I cried because of the pain. I cried because of the nerves. I cried because it was really happening.

I was angry. I was depressed. I was happy.

I was so freaking happy.

Push, Aria. Do this!

And then the room went silent. They told me to stop pushing.

Everything in my head started spinning. My baby was there, I could see him. But the doctor started hurrying. The nurses acted nervous. Everyone surrounded the baby. Except me. I was stuck in the bed, looking up, asking what was wrong, praying nothing was wrong.

He wasn’t crying. He was very silent. He was beautiful. Why wasn’t he crying?

Please. Make noise. Make a sound.

Say. Anything.

I cried for him until he could for himself.

And then he did.

His lungs finally moved. They became stronger as he screamed, proclaiming his arrival to the world.

Air.

Lungs.

In.

Out.

Breathe.

“Do you want to hold him?” the nurse asked.

I nodded my head.

Of course I do.

She placed him in my arms, and my tears fell against his skin.

I knew it was silly, but I swore he was smiling. My lips fell to his forehead. “I love you,” I softly spoke. “So, so much.”

My stare met Keira’s as she grinned my way. “Do you want to hold him?”
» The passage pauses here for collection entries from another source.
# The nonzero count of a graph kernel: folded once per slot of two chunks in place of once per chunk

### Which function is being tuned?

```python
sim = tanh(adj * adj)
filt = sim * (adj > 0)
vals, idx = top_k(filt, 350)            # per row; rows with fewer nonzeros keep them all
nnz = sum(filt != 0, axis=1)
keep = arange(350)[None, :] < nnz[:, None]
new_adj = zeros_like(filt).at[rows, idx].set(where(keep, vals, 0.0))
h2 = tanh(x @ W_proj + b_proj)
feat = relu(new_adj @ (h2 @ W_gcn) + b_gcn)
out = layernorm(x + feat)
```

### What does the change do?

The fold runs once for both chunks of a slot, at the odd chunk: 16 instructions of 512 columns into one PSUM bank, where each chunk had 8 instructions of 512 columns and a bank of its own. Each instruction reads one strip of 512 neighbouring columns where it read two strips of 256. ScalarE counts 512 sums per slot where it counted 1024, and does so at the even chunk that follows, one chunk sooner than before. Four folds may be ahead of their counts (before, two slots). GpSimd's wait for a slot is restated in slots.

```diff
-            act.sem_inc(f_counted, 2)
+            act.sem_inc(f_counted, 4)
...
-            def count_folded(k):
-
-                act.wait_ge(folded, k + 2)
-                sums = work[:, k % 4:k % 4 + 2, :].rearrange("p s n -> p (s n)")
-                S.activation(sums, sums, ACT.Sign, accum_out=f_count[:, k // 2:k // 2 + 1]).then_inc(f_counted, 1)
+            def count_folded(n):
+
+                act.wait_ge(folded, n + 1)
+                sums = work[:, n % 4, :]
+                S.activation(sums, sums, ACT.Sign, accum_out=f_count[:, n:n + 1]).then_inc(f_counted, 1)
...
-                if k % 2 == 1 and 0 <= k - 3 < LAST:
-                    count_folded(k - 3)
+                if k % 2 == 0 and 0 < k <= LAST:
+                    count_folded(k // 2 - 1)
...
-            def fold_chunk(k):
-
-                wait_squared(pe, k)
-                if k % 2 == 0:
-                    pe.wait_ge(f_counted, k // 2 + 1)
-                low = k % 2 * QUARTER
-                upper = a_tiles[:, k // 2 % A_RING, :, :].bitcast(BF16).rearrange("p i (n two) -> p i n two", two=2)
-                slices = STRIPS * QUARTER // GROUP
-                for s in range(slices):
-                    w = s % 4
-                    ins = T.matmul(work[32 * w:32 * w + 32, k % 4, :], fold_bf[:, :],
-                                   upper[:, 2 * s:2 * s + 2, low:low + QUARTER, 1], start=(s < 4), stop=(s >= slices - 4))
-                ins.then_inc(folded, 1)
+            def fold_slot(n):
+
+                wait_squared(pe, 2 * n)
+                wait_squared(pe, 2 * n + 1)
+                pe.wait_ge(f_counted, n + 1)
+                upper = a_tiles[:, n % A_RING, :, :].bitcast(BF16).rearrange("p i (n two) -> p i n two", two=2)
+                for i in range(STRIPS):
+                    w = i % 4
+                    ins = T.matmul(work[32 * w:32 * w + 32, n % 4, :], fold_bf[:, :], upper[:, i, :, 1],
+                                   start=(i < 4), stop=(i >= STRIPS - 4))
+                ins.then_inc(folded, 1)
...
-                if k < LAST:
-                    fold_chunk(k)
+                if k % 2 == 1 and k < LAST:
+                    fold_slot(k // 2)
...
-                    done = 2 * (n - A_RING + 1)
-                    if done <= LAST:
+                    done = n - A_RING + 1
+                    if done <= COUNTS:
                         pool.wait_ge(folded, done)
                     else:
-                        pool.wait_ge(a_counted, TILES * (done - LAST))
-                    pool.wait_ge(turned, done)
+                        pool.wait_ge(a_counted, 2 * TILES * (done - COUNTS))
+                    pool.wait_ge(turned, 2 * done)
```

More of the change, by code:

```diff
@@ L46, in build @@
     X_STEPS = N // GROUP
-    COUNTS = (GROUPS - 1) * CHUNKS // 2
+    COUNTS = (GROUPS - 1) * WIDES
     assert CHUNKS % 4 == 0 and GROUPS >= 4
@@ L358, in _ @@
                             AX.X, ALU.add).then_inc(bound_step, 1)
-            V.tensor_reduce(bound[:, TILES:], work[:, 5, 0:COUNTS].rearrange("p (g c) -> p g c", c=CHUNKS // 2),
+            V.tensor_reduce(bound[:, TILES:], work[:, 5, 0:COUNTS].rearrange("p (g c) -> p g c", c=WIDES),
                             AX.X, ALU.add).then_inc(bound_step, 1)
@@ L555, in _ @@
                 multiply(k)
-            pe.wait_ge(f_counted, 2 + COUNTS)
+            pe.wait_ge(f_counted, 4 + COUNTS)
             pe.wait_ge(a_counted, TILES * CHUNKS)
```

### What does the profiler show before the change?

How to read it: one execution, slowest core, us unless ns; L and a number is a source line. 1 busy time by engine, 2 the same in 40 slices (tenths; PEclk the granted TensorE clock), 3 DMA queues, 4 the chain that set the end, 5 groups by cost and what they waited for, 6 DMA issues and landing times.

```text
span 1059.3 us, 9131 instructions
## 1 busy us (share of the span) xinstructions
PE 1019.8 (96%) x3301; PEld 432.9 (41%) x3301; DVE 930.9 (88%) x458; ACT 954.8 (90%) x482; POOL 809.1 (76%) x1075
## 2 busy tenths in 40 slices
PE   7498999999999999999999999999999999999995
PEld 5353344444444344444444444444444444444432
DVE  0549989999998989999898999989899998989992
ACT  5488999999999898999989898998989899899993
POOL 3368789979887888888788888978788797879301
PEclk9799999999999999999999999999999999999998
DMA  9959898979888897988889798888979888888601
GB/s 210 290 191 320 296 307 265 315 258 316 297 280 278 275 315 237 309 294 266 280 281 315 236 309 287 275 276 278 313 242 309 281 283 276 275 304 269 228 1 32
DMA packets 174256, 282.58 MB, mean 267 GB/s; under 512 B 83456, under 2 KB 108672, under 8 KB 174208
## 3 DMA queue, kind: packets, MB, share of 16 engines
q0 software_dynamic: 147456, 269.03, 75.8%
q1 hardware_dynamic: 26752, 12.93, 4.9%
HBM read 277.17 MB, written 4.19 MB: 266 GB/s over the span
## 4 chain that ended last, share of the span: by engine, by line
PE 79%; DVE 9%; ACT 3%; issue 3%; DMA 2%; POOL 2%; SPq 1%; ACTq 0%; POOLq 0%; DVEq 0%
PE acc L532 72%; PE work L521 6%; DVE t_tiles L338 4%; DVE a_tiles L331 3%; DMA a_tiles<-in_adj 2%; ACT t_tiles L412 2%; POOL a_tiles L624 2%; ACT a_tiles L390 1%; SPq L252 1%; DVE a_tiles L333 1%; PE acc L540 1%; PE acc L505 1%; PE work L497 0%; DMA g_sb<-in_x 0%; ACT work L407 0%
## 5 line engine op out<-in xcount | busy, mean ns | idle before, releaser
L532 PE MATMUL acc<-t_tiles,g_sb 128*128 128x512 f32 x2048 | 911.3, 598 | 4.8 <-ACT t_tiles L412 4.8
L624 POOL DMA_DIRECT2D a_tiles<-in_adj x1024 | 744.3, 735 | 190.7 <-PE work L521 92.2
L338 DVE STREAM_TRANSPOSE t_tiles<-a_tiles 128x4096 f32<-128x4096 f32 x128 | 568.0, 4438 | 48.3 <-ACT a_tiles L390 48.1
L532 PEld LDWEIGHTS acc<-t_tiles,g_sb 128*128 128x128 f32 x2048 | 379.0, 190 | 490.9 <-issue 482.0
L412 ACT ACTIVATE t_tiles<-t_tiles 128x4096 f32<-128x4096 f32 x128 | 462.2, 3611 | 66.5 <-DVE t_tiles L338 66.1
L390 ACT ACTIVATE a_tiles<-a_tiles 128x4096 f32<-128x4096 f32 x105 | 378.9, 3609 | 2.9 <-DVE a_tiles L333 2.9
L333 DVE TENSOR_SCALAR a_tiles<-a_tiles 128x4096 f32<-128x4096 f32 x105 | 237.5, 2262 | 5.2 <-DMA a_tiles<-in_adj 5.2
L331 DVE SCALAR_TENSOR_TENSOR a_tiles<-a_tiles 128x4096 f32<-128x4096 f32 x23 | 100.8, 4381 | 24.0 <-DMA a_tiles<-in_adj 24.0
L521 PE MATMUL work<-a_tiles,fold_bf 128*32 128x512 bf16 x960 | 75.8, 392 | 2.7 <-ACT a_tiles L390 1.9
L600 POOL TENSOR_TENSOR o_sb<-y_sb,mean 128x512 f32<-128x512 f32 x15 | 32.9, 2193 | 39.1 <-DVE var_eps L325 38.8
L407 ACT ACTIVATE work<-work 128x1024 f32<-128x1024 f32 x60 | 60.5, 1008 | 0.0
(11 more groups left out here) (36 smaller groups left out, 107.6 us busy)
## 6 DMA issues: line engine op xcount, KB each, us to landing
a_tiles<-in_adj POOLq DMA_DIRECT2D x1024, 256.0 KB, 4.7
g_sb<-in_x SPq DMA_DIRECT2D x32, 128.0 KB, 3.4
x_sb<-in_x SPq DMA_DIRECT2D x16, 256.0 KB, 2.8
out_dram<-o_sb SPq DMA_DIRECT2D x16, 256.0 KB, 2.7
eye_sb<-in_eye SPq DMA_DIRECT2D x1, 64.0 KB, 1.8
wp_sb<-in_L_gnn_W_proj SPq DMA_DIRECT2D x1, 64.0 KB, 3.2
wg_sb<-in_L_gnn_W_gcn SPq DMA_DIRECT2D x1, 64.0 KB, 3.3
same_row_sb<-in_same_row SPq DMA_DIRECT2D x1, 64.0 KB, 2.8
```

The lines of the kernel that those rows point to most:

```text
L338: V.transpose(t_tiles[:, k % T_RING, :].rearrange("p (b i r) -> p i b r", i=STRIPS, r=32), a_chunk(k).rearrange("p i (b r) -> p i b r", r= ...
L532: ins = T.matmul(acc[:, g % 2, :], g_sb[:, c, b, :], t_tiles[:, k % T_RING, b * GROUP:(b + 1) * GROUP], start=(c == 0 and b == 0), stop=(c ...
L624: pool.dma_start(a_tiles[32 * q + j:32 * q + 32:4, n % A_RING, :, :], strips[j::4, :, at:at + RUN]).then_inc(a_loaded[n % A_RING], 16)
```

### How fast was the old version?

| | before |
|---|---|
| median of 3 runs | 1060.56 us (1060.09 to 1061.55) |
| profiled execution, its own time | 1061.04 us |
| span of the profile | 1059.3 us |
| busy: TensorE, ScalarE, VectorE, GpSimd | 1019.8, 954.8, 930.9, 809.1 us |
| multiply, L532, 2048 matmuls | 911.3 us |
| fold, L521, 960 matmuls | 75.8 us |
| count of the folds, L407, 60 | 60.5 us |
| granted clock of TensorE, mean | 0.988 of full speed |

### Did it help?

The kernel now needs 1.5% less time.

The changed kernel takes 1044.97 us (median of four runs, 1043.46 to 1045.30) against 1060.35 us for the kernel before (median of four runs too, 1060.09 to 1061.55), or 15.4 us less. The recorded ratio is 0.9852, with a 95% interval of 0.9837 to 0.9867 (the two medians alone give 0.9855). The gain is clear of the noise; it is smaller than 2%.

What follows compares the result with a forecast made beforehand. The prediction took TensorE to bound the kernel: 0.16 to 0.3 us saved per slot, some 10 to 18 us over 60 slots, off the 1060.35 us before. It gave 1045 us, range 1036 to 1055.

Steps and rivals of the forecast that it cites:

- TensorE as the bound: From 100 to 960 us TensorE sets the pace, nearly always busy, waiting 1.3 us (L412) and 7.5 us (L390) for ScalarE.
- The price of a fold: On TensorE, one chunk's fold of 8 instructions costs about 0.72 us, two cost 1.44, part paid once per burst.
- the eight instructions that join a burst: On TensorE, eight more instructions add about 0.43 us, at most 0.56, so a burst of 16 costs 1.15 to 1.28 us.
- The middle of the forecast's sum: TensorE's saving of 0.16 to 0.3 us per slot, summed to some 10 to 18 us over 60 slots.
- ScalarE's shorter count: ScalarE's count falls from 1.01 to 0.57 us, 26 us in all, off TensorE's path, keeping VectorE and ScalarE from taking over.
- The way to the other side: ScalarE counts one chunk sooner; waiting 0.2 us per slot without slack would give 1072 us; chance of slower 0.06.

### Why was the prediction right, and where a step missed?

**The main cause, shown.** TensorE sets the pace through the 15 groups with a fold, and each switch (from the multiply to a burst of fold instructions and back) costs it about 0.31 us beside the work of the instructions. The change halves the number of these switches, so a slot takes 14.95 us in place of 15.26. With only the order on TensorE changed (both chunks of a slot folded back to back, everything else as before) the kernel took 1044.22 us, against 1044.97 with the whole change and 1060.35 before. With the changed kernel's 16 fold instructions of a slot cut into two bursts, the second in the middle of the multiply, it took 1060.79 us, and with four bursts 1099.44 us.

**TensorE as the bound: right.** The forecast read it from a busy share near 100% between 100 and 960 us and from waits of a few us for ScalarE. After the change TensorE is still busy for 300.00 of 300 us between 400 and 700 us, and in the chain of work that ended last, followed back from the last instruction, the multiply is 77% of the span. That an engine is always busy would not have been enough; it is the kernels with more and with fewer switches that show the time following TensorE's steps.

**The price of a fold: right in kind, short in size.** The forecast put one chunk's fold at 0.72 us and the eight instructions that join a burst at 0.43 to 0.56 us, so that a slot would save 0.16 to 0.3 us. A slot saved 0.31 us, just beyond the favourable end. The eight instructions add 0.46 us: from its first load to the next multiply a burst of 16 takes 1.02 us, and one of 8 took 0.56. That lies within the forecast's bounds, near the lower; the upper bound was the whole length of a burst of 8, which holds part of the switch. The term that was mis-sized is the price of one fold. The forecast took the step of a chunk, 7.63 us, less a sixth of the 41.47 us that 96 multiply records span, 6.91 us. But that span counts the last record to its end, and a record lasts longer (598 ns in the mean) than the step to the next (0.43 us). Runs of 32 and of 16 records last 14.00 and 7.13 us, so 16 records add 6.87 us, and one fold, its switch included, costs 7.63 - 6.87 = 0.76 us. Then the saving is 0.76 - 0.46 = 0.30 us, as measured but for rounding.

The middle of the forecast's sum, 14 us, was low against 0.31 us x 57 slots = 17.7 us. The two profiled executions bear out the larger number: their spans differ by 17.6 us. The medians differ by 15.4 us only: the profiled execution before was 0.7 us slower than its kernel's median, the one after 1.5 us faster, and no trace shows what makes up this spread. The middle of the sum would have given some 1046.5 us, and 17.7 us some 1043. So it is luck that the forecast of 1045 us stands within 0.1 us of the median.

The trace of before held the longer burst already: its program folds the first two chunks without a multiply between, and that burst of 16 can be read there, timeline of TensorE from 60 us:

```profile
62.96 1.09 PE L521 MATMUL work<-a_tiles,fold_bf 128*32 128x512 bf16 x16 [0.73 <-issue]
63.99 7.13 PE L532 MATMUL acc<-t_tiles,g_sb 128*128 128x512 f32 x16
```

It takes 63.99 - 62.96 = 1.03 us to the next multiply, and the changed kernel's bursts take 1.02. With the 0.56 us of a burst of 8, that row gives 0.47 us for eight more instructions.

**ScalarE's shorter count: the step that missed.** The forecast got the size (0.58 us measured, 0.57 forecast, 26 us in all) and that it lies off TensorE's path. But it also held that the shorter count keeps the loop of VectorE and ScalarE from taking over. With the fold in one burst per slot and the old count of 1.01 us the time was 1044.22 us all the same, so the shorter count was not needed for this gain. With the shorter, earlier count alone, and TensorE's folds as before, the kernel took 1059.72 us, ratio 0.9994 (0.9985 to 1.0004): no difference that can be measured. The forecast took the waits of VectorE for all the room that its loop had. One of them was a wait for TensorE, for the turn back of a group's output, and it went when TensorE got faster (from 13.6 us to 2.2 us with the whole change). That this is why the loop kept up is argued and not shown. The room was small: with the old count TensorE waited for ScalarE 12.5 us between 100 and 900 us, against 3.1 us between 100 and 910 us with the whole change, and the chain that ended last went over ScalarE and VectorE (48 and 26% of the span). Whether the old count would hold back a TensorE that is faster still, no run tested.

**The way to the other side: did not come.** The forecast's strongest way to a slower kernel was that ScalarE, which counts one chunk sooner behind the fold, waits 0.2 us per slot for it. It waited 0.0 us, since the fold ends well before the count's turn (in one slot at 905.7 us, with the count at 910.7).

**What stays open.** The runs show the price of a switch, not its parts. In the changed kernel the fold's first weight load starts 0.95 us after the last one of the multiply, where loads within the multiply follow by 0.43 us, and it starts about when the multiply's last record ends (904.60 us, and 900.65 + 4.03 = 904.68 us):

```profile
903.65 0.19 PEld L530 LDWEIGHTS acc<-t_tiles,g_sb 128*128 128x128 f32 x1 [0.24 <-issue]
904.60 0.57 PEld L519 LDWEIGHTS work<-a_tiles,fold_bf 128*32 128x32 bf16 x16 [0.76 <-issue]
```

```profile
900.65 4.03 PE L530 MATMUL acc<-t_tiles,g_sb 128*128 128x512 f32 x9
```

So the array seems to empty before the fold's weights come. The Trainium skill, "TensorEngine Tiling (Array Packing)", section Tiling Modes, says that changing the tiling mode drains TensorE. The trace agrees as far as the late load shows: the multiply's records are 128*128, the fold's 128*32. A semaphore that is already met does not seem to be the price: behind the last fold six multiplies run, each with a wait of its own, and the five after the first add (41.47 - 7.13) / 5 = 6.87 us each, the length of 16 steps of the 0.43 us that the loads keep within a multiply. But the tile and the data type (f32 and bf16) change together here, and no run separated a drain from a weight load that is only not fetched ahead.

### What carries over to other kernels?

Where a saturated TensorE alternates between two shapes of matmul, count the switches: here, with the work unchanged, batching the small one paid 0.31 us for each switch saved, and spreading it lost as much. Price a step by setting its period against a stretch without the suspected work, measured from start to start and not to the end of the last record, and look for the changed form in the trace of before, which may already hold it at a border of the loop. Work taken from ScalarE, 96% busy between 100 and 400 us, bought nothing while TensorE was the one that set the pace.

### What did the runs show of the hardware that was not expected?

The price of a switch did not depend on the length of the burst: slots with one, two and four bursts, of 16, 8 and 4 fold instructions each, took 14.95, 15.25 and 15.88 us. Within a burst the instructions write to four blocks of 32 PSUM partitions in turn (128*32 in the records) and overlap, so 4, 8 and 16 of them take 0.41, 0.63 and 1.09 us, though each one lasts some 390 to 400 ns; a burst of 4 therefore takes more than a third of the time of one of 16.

She sobbed and nodded. “Yes. Yes. Yes.”

I handed him over to her, and she kissed my cheek. Paul stood beside his wife, staring down at the new life in their world. The way they studied every inch of him showed me how safe he was. He would always know love.

By then everyone in the room was crying.

I cried some more. From that point on, his tears would be wiped away by someone else. His laughter and happiness would be created from another’s soul.

But his heartbeats?

I felt sure I would always feel those against my own.

* * *

Levi.

I shot to my feet along with everyone else as Mr. and Mrs. Watson walked into the waiting room. “How’s Aria? How’s the baby?” I asked, frantic.